John Kloss jkloss@sapiens.wustl.edu
Thu, 12 Sep 2002 13:22:05 -0700


The GenBankParser actually recreates it's whole parse tree _after each
entry_.  If you look at the code, after an entry is parsed, I call a
reset.  This is reset

	sub reset { $_[0] = new $_[0] }

So if I'm going to parse the LOCUS line, the FEATURES table and the CDS
fields from the FEATURES table, after each entry is parsed I recreate
(malloc, new, whatever) a new GenBankParser, LOCUS parser, FEATURES
parser, and a new FEATURES::CDS parser for each CDS field found.  In an
average genbank flat file of about 30000 entries with two CDS fields per
entry,  the GenBankParser will drop and recreate about 150000 parser
objects (not counting SV's at all).

My code use to look like this

	sub reset { foreach ( @{ $_[0] } ) { $_->reset } }

and each subparser had it's own reset feature.  By minimizing object
creation and destruction I found I could get a speed up of a few
milliseconds, maybe.  In other words, saving objects and reseting their
state had _no_ effect whatsoever on the speed of the parser.
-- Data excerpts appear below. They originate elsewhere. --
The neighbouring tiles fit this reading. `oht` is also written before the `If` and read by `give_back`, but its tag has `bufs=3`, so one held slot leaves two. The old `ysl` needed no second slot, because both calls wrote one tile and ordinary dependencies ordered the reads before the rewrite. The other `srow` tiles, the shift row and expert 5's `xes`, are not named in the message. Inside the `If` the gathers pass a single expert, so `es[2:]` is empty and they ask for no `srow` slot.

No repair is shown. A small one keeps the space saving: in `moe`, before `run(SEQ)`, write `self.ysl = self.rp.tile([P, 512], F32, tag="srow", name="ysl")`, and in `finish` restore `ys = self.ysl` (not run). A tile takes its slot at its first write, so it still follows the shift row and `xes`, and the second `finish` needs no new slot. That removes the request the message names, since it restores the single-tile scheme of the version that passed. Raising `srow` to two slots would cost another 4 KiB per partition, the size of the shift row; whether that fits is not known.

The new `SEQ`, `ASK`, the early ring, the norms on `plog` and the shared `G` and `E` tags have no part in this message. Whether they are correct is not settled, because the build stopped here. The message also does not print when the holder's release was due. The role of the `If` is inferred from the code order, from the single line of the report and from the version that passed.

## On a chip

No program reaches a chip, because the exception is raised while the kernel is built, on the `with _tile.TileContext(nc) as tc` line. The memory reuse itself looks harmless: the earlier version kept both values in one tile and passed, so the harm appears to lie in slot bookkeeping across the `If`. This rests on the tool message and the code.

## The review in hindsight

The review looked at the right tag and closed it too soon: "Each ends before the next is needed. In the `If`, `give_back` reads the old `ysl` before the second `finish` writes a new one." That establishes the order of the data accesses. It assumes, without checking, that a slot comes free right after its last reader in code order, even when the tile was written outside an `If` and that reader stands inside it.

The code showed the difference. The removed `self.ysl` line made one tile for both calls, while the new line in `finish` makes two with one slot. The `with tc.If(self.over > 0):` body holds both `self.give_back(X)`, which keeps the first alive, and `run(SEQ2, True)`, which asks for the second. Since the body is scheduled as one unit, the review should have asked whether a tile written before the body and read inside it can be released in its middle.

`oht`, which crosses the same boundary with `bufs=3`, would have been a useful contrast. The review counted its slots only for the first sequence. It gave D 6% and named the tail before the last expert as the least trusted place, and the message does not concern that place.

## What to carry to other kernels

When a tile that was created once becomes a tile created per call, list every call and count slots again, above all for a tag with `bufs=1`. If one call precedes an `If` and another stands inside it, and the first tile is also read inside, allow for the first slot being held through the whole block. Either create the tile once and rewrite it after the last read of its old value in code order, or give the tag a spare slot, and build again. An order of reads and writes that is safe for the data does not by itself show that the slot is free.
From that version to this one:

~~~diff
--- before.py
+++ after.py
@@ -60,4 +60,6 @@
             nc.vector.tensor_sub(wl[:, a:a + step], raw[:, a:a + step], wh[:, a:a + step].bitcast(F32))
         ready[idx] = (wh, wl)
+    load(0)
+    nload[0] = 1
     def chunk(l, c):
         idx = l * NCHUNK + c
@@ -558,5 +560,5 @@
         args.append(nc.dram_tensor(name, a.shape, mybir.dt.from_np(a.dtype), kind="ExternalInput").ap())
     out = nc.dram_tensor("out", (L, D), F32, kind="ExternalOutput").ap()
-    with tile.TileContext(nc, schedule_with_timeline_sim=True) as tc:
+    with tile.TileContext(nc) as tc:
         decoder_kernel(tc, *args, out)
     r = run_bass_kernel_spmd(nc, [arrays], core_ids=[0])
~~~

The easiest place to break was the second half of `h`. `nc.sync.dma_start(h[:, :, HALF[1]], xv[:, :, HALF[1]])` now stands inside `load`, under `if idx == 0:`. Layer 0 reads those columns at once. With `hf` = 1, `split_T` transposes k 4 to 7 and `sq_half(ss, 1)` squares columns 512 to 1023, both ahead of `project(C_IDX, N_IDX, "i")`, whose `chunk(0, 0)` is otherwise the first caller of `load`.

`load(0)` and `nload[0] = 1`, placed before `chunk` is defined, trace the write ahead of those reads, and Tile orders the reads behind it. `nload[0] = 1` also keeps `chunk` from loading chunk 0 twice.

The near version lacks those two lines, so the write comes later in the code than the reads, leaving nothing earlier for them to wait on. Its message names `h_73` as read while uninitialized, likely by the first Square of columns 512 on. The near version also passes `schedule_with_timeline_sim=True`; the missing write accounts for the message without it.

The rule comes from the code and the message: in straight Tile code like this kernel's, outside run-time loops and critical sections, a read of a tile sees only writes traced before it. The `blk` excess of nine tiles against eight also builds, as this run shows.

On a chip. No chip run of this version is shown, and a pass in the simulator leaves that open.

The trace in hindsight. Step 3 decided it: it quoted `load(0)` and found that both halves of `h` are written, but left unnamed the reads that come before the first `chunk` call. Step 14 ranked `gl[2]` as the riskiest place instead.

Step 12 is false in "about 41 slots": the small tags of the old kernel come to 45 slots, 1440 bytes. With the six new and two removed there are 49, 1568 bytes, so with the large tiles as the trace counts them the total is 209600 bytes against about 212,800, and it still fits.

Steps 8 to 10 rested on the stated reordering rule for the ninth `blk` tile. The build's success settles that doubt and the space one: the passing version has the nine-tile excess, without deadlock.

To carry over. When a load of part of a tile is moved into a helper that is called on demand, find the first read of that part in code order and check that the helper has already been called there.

It is, as Aaron stated, all function calls.  I don't make many.  Infact,
I wrote my code specifically for the perl compiler to optimize away
almost all function calls (thus the import's and BEGIN blocks and array
accesses).  That's where the speed came from, mostly.

	John Kloss. 

-----Original Message-----
From: bioperl-l-admin@bioperl.org [mailto:bioperl-l-admin@bioperl.org]
On Behalf Of Aaron J Mackey
Sent: Thursday, September 12, 2002 10:41 AM
To: Bioperl
Subject: RE: [Bioperl-l] GenBankParser comparison to bioperl parser



[ trimmed the reply-to lines a bit ... ]

On Thu, 12 Sep 2002, Hilmar Lapp wrote:

> I'm sure that some of the parsing logic can be substantially improved
> both in readability and speed, but honestly I'd be very surprised if
> even the ultimately best regexp combined with the ultimately best
> parsign logic can speed up the whole thing by a factor of more than
> 2-3 fold. It's the object tree construction that costs you the order
> of magnitude.

Yes (see pICalculator thread to see a little simple benchmarking on
SeqIO::fasta vs. pure-perl raw parsing - summary: 24 seconds vs. 0.5
seconds to read a 25000 sequence protein database).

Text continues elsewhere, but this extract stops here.